So that nothing can be more clear than this, that the difficulty was to obtain a rule by which they should ascertain from time to time who were the persons entitled to claim the benefit of this endowment; it being stated by the defendants that they were willing and intended to apply so much of the rents from the premises as should come clearly to their hands.

Now we are to observe that, at this time, the rents do not appear to have been equal to answer the full purpose of the Founder; as I have stated before, the rents at that time were 105l. (fn. 4) The decree adopts a rule by which it was hoped (that hope did not turn out to be quite successful), but it adopted a rule by which it was hoped they should be able, at all times, to ascertain who were the parties entitled to the benefit of this Charity, having regard to the amount of the rent at that time, and approves of a scheme by which the whole was disposed of. It gives 21l. for the reparation of and maintaining the property, and 84l. for the portions which are to be given to the poor maidens who are entitled to the benefit of the Charity. Upon this occasion it is to be observed that nothing whatever is reserved to the Company. If the Company were entitled to any benefit or had been supposed by the Court to be entitled to a beneficial interest in the rent, surely it would not have been very just to abandon and neglect, altogether, such interest. There is no such declaration made, nor could the declaration be made, because the Company had stated in their answer that they were willing to apply all that clearly came to their hands. This decree being made, I say clearly, with reference to the rents then received, because it exhausted the whole and no more, it certainly might be looked for that it would have some consideration to such increase or decrease as might reasonably, for some purposes, occur: it provided this, and directed the sums to be paid out of the rents, not directing the Company to pay without regard to the rents, but the sums to be paid were to be paid out of the rents. Well, then, if there were to be a decrease from a particular cause, namely, destruction by fire, provision was made for that, but still no direction is contained that in every other event, nor is it to be collected from the direction to pay out of the rent, that in every other event, the decrease is to be made good by a payment by the Company out of their own pockets—no, they were to apply these sums out of the rents.

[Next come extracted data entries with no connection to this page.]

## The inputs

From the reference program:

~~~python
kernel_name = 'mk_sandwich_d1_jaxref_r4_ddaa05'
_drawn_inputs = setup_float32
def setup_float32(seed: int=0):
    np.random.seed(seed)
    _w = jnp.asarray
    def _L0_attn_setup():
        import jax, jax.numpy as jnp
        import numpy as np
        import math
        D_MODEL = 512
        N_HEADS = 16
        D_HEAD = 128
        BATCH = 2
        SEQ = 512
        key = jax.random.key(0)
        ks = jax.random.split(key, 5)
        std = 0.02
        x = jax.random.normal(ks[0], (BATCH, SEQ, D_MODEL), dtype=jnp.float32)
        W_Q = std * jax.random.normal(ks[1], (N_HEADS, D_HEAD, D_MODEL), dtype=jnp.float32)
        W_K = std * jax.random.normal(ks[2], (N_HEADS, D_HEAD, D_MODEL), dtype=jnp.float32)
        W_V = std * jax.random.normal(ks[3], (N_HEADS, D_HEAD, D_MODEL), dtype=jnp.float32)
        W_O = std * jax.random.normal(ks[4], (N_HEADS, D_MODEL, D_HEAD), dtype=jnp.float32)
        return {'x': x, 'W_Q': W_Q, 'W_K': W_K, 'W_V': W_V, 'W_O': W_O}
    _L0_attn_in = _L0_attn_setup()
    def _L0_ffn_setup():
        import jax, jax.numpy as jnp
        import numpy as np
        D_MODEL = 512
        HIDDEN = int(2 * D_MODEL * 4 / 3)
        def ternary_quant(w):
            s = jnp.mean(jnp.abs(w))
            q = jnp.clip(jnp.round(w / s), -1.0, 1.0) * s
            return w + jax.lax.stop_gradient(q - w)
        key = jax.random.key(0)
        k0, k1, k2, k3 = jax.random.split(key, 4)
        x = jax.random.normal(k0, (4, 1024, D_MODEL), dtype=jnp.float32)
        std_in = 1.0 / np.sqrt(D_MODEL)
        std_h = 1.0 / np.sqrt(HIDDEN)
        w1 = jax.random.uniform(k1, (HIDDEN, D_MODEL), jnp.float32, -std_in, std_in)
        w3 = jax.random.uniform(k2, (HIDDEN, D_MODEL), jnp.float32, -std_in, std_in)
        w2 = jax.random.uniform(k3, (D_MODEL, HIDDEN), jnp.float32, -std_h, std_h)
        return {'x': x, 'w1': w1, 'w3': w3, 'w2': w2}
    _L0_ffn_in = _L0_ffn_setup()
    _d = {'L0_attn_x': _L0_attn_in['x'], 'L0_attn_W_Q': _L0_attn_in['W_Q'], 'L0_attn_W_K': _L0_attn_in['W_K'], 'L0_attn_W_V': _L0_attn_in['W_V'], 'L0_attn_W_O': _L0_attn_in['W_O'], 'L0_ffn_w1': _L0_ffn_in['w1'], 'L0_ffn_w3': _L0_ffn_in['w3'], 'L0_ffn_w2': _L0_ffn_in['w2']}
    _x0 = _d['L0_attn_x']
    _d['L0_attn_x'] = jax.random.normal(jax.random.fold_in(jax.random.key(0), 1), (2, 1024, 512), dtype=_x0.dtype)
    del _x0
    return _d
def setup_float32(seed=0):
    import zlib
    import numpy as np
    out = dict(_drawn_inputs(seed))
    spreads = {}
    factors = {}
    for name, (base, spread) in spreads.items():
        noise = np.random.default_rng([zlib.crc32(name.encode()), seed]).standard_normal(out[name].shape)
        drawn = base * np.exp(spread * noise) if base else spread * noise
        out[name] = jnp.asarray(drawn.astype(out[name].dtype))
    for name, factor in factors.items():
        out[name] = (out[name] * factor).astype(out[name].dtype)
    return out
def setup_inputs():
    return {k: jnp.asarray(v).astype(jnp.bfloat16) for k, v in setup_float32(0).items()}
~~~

Then there might be an increase by the improvement of the rents of those estates which were already purchased; there might be an increase by the new purchases to be made by so much of the money as had not been transmitted by the executors of the Founder; and in both those cases a provision was made for the increase to the extent which is here mentioned, that is, to the extent of 16l., to be added to the 84l.—to that extent there was to be an increase. In either of those cases the increase was to be 16l. That increase would make four sums of 25l.; 84l. and 16l. made it 100l.; and four times 25l. made 100l.: 25l. for each maiden entitled to the benefit of this Charity. Now, without having arithmetical demonstration of it, I feel so strongly persuaded that what was meant here was to have the increase up to that sum which the Testator himself had intended to be the endowment to be given to these poor maidens, that I do not feel I can entertain a reasonable doubt upon the subject. I believe this decree had in view the sum which was limited by the Founder, and, with that view, provided for an increase to that extent; and you have not one word as to any surplus that might probably arise.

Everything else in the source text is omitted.